Apollo 16, like all Apollo missions, was a staged hoax. Come on, this is a conspiracy forum.

strix-varia

The question should be, is there is photo of the earth other than the ONE that nasa has been showing to humanity for going on 30 years. The same photo over and over and over again. No, it's because they don't have one and no, it's because the photos you are seeing of the cosmos are artist rendered photos. People actually believe everything that nasa puts out.

qwop

First. I challenge you to do some trigonometry and basic maths to calculate how you propose one would take a photo of the earth. Especially take into consideration these things:

  1. What field of view does the camera need to have?
  2. How close or far do you need to be from the earth with respect to the field of view of the camera? What is the field of view vs. distance equation?
  3. Sending space probes out into space with cameras is expensive. Can you think of any reason a wide field view camera might be useless in space, just to take one photo of the earth?
  4. In which situation is a wide-field camera actually useful (it has something to do with weather)? Are there any photos of the earth from such satellites?
  5. What is the cost vs. distance from earth for a satellite? How far do you need to be to image the earth properly? How wide does the camera need to be at this distance? Which orbits are actually commercially useful for satellite operation, and why?

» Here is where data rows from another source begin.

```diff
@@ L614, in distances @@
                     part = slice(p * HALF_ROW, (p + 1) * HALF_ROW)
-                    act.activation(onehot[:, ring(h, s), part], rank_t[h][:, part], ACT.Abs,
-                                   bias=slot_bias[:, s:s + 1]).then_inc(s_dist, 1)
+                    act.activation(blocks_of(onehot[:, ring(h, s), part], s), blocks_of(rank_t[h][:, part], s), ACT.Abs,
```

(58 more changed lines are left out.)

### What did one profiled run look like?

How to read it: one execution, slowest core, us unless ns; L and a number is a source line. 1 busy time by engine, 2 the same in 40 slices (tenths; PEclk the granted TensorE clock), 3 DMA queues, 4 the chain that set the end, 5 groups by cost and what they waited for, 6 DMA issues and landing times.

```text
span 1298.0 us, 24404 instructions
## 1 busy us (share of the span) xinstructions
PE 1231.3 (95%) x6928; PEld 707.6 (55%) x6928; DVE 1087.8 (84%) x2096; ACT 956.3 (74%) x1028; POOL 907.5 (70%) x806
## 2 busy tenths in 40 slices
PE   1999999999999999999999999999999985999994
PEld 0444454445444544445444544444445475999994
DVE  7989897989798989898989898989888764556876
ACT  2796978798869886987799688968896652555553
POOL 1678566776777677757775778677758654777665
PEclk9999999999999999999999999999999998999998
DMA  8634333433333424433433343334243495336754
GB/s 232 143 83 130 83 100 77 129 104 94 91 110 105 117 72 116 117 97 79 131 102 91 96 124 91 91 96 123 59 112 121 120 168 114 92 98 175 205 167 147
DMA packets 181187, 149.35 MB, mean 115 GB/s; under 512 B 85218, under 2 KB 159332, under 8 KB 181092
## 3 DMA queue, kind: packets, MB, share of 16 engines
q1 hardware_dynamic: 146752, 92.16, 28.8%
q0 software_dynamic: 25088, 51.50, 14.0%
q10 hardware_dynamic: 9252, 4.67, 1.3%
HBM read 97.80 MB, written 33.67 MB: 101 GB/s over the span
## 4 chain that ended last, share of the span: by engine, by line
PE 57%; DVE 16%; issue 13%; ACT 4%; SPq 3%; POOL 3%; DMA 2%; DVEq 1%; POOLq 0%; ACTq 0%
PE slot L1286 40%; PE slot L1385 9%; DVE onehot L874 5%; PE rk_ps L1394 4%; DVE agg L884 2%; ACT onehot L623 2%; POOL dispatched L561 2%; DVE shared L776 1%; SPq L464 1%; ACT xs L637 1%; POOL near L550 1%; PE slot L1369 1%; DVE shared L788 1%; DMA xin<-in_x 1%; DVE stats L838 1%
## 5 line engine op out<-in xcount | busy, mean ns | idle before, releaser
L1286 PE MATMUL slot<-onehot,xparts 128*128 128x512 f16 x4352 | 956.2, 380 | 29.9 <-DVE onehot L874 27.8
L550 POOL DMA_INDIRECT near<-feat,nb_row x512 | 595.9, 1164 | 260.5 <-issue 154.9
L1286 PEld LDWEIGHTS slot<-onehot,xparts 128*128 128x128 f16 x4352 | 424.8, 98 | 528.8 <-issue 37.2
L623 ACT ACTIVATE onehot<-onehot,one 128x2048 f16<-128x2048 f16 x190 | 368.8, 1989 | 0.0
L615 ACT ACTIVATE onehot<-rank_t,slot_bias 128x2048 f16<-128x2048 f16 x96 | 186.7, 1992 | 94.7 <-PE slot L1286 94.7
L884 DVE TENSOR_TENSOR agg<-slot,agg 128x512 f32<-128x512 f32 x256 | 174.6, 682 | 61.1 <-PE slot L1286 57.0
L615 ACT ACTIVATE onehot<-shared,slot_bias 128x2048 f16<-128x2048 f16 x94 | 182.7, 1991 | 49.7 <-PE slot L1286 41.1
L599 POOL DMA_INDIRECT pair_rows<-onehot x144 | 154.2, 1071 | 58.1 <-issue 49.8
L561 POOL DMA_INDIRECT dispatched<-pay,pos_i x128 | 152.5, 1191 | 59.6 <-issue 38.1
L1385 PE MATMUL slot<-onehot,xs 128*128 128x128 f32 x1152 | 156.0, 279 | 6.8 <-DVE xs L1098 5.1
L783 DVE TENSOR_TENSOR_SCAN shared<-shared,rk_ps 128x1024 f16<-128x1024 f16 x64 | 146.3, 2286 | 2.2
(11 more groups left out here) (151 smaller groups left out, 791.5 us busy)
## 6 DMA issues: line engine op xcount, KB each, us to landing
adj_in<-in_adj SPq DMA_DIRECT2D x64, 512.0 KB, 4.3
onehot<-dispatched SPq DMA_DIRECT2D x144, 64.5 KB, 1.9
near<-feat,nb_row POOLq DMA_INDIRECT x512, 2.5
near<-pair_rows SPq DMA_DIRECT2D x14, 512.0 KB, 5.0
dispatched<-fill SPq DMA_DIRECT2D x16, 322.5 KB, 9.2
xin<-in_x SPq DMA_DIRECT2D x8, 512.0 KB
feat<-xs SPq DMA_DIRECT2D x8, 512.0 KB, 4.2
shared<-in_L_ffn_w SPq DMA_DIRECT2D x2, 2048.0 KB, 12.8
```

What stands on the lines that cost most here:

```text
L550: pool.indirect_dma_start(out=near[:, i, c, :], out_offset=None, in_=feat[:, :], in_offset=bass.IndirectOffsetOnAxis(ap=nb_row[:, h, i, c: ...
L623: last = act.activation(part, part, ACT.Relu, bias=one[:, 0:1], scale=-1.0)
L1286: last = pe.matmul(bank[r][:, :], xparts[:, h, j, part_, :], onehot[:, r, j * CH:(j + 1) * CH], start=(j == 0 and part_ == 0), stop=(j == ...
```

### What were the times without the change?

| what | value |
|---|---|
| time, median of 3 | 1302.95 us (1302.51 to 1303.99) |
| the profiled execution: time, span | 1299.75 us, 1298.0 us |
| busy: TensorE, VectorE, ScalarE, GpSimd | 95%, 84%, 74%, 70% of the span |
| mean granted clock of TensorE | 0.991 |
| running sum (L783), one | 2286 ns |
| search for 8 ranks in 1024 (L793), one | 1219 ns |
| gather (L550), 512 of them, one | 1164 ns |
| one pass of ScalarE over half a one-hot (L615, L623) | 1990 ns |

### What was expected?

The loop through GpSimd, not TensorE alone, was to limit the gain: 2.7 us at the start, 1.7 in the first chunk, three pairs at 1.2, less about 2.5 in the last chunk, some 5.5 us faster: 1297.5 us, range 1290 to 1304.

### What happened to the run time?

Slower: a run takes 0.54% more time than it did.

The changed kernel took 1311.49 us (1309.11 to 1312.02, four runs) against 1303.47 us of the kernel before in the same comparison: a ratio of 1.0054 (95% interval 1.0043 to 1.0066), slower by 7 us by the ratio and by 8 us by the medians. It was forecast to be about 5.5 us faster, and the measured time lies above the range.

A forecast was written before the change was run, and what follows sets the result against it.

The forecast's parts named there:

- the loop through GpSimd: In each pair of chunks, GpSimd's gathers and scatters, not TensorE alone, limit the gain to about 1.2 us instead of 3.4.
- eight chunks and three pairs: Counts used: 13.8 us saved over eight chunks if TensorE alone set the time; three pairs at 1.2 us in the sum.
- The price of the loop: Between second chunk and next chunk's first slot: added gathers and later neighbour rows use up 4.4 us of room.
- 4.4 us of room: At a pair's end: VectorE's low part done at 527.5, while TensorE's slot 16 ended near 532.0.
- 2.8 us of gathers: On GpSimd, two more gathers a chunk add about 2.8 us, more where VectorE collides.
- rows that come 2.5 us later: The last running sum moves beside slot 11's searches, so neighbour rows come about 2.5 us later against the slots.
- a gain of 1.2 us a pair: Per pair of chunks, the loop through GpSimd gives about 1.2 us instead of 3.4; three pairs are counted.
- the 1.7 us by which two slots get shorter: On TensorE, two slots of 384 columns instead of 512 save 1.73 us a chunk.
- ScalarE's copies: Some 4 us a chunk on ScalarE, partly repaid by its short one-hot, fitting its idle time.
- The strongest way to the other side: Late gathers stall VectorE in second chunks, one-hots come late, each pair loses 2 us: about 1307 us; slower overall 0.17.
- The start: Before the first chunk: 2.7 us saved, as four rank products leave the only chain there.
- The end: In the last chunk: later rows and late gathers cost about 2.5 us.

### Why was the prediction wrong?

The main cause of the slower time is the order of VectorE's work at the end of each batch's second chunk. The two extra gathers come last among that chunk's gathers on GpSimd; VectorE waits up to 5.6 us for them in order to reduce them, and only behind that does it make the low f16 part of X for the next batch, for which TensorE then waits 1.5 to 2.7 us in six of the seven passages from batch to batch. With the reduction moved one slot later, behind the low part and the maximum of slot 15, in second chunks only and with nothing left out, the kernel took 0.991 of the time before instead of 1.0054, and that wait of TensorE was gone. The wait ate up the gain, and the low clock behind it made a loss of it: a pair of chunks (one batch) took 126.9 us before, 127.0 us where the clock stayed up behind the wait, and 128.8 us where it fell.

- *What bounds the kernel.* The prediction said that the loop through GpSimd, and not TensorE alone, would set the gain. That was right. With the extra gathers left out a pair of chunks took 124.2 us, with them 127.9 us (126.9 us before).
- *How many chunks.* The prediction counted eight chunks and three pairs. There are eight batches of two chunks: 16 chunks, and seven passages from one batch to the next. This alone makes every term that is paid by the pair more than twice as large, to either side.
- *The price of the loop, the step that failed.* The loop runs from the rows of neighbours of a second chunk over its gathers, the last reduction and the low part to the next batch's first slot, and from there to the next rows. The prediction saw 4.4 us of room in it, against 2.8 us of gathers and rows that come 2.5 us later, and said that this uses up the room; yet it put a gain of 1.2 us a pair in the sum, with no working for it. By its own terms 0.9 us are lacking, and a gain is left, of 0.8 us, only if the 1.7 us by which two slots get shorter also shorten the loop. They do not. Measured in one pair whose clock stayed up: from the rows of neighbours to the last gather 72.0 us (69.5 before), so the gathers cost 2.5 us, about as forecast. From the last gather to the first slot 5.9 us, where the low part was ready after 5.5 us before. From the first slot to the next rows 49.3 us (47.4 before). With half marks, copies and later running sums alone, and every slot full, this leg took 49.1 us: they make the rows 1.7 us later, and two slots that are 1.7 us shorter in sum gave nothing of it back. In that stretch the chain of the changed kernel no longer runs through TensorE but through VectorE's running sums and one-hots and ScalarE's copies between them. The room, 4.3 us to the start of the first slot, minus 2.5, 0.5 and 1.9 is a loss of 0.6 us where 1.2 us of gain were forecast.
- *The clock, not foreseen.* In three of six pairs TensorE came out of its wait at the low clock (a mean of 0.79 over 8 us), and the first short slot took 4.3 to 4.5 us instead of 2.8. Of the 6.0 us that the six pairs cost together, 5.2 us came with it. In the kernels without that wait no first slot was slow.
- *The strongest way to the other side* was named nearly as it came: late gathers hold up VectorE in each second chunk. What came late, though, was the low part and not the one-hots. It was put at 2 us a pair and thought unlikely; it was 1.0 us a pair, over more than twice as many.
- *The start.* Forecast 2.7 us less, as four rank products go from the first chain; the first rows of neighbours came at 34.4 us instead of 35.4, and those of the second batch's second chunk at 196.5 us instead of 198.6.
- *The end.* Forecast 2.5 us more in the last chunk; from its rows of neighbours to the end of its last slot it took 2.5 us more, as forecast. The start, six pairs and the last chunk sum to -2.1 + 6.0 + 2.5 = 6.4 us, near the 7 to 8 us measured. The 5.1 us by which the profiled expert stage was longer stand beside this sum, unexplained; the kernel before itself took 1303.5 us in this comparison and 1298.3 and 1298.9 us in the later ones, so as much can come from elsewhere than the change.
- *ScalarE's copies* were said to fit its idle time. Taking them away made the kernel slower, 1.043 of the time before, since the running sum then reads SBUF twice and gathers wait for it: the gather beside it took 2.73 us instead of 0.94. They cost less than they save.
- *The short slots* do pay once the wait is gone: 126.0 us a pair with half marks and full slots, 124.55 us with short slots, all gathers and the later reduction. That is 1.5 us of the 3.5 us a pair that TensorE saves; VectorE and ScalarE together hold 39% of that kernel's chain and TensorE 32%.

Of course flat earth theory states that no calculations may ever be done. Especially in basic trigonometry. That's the premise of flat earth theory; post Youtube videos, and never calculate or prove anything scientifically.

Second:

There are plenty of photos of earth from space. How about this sequence of earth + moon taken in 1992 when Galileo was heading off to Jupiter.

http://www.planetary.org/multimedia/space-images/earth/emconj_ir.html

Or here's another sequence from 1990, 25 hours, when Galileo was rounding the earth after its first gravity assist:

https://www.youtube.com/watch?v=ceJOBFj3hKs

Of course these all come from NASA, so they must be fake. You didn't specify the criteria for valid photos when you asked.

Who else is sending space probes far enough to take photos of the earth? Well, we only really have the Russians. Here's one recently taken from the Russian geostationary satellite Electro-L:

https://i.kinja-img.com/gawker-media/image/upload/18mgsfyhb0k43jpg.jpg

Of course that one is also fake, because it's on the internet. That's the problem with cognitive dissonance. It's a very difficult disease to get rid of.

Now what about those weather satellites?

Amadameus

Taking a photo of the sun wouldn't have been very productive - you could either overexpose it and get a huge white glare on your whole image, or underexpose it and get a nice white circle on a black background.

Also, I'm sure they had more interesting things to photograph.

Gravspeed

Not sure if one exists, but it wouldn't surprise me if they didn't waste film on it. The view of the sun from the moon wouldn't be any different from in space, but it would require a special camera to photograph with any detail, and you probably wouldn't be able to see anything else because of the freakishly small aperture of the camera.

Antiracist2

Yes.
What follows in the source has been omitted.